Chiral separation of tryptophan by single-pass affinity inclined ultrafiltration using hollow fiber membrane module

Abstract

The principle of inclined ultrafiltration, which can remove the filter cake continuously, was applied to the chiral separation of tryptophan enantiomers with bovine serum albumin (BSA) as the stereospecific macroligand by operating with the mode of single-pass using the hollow fiber membrane module vertically placed. The increase in the BSA concentration and the decrease in the racemic tryptophan concentration in the feed solution caused the increase in the separation factor of d-tryptophan, which preferentially permeated through the membrane, because of the strong stereospecific binding of the l-isomer to BSA at pH 7. The separation factor in affinity ultrafiltration was well evaluated based upon the Freundlich equation, in which the empirical constants were determined from the static binding experiments.
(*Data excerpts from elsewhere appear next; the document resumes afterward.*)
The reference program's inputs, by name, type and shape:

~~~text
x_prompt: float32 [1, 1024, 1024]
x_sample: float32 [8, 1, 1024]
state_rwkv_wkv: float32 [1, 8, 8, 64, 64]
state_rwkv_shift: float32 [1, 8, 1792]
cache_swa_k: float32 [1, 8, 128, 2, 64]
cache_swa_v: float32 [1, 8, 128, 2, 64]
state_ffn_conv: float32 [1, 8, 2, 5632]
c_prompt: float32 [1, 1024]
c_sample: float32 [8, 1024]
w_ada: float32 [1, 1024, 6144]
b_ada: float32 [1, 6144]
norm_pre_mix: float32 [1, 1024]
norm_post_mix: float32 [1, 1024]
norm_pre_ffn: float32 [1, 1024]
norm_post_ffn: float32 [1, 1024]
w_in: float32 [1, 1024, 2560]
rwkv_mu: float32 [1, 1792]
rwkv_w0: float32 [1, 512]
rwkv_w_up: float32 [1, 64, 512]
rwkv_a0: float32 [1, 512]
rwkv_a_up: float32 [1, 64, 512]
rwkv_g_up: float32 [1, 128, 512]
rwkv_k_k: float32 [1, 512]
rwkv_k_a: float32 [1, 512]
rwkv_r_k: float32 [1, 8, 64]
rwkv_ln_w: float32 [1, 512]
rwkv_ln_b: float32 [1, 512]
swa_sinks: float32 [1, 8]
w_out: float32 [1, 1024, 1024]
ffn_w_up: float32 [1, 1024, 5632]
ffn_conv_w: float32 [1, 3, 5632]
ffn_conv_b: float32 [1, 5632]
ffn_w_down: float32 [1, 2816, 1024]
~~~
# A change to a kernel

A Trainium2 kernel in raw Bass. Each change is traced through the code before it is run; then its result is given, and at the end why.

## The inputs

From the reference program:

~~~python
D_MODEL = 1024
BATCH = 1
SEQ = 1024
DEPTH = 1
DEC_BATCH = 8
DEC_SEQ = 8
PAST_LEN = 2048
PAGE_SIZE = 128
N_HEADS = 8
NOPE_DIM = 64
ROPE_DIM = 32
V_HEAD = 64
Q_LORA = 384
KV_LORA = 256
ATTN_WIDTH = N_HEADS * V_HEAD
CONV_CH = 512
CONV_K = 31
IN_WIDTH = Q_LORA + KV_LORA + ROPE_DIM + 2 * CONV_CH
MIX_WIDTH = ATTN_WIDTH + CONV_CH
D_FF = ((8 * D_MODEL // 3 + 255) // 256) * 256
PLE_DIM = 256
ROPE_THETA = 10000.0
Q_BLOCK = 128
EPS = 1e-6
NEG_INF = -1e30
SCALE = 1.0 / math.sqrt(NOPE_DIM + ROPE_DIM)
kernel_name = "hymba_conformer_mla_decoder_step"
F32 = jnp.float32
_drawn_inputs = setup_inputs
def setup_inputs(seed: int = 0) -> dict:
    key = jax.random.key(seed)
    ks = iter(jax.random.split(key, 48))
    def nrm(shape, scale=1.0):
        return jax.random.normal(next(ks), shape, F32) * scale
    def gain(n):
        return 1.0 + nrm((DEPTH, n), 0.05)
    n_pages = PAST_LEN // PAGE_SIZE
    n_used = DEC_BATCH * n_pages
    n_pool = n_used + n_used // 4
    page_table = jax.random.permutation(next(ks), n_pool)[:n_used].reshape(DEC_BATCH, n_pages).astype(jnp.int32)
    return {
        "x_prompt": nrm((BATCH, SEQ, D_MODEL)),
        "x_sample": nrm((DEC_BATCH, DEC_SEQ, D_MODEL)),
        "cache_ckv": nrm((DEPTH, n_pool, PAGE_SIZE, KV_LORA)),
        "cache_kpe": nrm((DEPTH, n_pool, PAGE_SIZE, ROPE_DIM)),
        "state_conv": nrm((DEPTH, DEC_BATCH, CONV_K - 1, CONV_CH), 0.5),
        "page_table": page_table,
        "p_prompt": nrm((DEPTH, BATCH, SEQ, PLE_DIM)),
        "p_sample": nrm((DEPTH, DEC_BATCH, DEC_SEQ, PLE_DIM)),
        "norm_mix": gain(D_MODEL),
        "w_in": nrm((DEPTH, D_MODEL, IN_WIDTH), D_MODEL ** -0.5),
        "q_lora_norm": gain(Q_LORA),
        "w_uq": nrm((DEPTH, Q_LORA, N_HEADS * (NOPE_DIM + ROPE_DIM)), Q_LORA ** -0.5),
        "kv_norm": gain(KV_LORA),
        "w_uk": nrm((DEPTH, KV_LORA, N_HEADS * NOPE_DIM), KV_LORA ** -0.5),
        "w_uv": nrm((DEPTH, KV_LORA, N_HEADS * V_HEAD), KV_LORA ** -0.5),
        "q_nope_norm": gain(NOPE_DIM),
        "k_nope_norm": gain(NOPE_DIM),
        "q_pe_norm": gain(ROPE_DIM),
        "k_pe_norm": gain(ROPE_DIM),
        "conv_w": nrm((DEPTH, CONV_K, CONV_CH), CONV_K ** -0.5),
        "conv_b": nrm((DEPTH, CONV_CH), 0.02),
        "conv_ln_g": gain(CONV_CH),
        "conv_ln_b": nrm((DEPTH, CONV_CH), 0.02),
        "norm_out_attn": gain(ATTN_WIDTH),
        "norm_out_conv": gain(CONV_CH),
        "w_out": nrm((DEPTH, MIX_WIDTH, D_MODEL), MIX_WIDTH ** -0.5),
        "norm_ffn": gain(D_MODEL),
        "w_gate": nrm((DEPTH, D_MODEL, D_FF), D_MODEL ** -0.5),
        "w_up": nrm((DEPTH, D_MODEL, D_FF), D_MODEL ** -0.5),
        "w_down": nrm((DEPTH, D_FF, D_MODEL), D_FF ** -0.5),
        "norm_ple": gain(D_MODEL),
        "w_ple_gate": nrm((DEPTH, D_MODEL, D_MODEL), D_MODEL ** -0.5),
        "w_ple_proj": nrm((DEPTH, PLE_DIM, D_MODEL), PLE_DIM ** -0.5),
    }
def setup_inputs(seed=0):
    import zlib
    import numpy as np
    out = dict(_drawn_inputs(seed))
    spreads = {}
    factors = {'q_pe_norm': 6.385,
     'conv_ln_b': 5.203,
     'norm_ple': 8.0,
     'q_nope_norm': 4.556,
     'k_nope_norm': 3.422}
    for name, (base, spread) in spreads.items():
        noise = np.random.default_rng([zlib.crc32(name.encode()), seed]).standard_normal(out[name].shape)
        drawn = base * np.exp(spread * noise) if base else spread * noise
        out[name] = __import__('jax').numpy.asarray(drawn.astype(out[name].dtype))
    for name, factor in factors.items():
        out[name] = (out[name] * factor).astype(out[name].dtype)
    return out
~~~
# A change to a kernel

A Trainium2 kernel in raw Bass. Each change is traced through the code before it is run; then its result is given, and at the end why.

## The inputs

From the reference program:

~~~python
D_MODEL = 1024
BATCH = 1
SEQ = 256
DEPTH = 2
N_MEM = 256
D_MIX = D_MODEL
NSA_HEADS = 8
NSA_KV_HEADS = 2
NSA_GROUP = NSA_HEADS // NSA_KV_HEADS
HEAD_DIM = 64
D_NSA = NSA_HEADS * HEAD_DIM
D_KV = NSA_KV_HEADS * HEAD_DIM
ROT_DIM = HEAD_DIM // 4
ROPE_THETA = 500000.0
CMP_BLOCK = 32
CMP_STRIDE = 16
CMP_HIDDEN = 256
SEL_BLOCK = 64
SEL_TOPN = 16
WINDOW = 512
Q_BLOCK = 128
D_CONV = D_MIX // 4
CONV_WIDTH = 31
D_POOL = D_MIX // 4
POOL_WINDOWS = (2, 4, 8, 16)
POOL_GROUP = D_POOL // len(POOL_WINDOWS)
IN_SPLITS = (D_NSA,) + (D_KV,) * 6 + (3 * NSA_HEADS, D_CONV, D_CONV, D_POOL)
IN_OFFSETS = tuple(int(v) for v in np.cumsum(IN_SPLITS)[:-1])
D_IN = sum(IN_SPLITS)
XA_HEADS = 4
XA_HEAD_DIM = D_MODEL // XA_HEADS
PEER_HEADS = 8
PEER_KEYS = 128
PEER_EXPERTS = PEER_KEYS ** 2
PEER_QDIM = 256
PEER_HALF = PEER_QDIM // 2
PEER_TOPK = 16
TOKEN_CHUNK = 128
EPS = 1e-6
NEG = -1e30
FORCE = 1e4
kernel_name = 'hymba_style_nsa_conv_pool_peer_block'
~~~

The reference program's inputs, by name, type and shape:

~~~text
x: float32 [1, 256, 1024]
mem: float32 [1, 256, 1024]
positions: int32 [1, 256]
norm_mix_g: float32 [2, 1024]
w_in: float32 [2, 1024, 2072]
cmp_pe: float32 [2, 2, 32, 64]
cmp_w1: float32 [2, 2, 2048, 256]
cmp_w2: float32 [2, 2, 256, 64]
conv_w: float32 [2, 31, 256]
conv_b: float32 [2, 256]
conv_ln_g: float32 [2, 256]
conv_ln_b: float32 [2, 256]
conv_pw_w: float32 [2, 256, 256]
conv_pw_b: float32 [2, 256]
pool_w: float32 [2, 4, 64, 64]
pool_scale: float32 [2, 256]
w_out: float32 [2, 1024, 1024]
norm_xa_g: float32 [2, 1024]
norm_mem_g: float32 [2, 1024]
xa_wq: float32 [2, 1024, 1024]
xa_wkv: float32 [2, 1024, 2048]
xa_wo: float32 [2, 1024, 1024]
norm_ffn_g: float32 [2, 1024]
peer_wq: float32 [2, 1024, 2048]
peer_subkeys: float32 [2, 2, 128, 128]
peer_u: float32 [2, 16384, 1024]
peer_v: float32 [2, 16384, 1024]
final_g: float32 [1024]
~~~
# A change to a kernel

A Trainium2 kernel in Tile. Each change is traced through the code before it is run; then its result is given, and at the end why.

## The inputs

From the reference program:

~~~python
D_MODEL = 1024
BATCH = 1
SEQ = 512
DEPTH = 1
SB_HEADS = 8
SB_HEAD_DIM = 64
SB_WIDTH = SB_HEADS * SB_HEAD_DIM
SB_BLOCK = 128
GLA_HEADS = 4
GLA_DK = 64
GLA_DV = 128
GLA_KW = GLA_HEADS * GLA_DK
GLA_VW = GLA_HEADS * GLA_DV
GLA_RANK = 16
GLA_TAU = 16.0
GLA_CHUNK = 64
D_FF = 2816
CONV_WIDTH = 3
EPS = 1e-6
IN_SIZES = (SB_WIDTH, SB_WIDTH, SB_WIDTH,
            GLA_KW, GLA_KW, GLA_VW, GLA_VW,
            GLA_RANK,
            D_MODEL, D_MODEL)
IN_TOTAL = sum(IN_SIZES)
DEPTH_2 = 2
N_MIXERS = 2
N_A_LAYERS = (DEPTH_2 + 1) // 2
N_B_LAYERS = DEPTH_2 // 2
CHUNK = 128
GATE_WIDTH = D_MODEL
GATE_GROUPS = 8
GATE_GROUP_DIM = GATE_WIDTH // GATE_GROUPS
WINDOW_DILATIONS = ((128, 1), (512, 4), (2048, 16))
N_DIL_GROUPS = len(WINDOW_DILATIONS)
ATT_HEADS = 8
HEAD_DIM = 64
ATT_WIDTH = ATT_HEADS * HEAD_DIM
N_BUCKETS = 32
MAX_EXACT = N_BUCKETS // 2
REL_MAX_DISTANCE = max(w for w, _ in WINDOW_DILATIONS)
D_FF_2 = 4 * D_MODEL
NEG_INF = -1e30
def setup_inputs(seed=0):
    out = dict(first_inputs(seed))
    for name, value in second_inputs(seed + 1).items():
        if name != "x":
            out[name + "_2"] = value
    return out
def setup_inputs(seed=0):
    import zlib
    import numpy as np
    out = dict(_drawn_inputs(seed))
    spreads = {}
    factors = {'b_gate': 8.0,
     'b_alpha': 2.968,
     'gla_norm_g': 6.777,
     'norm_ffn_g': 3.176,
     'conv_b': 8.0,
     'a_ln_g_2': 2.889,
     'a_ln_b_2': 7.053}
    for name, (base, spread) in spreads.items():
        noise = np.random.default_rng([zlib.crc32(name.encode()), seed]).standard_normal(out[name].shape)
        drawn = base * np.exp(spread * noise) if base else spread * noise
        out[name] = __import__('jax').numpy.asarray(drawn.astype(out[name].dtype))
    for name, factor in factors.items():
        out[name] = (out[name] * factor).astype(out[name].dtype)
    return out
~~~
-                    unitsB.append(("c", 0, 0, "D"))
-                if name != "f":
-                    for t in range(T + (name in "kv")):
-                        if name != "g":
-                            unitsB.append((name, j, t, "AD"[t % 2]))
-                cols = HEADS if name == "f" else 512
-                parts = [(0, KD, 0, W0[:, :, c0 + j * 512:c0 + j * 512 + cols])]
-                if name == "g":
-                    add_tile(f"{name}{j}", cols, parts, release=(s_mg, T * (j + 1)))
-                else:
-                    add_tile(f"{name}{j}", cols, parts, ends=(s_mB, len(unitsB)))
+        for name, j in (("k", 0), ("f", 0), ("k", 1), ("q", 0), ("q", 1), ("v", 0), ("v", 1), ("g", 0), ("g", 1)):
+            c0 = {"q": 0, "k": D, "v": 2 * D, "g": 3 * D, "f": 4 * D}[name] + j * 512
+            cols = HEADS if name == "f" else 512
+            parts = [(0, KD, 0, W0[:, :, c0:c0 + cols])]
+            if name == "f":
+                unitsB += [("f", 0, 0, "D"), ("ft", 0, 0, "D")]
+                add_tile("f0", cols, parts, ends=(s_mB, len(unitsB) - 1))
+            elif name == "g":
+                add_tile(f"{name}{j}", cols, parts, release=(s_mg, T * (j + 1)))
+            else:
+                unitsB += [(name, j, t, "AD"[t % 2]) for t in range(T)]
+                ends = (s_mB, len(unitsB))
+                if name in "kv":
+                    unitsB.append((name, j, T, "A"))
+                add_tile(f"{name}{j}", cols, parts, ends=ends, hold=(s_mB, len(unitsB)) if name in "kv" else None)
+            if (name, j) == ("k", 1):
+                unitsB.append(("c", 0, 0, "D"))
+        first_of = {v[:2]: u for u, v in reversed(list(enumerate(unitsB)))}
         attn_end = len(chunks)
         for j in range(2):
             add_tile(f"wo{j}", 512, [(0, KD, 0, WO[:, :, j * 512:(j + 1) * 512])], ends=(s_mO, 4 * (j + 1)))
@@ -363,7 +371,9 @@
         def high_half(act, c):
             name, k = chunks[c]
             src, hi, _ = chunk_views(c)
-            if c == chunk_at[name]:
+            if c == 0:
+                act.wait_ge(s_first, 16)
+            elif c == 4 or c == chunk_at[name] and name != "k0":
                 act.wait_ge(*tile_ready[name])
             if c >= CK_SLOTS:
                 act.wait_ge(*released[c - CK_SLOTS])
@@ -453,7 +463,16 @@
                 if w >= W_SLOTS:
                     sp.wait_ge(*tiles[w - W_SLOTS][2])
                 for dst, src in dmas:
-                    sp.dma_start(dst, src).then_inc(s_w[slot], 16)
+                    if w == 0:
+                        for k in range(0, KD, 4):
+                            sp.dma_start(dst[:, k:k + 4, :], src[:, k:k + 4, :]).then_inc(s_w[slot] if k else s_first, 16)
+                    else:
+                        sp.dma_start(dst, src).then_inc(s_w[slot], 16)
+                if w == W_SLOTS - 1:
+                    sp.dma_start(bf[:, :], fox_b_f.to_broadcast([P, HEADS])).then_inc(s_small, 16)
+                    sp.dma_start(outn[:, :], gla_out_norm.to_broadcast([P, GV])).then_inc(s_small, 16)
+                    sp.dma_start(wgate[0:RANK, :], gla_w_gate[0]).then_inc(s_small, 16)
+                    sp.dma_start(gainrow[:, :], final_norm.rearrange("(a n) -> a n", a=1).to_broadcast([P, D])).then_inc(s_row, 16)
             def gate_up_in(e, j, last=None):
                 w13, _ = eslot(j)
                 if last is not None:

The filtration rate was decreased with the BSA concentration, but was little influenced by the mass flow rate of the concentrate because BSA cake deposited on the membrane was efficiently removed by the gravitational effect even at the extremely low flow rate. Consequently, the decrease in the flow rate of the concentrate brought about the dramatic increase in the concentration ratio of BSA in the concentrate, serving the purpose of the performance increase of the next stage eluting the bound l-tryptophan from BSA. The concentration ratio of BSA was accurately estimated by considering the mass balance of BSA in the module at the steady state condition where the growth of the BSA cake on the membrane ceased. It is concluded that the method of single-pass ultrafiltration at the extremely low flow rate condition using the module placed vertically is distinctly efficient also in chiral separation by affinity ultrafiltration using the stereospecific macroligand. Additionally, the two-stage affinity ultrafiltration in which both the binding process of enantiomers to BSA and the elution process of the bound enantiomers were included was efficient for recovery of each tryptophan enantiomer.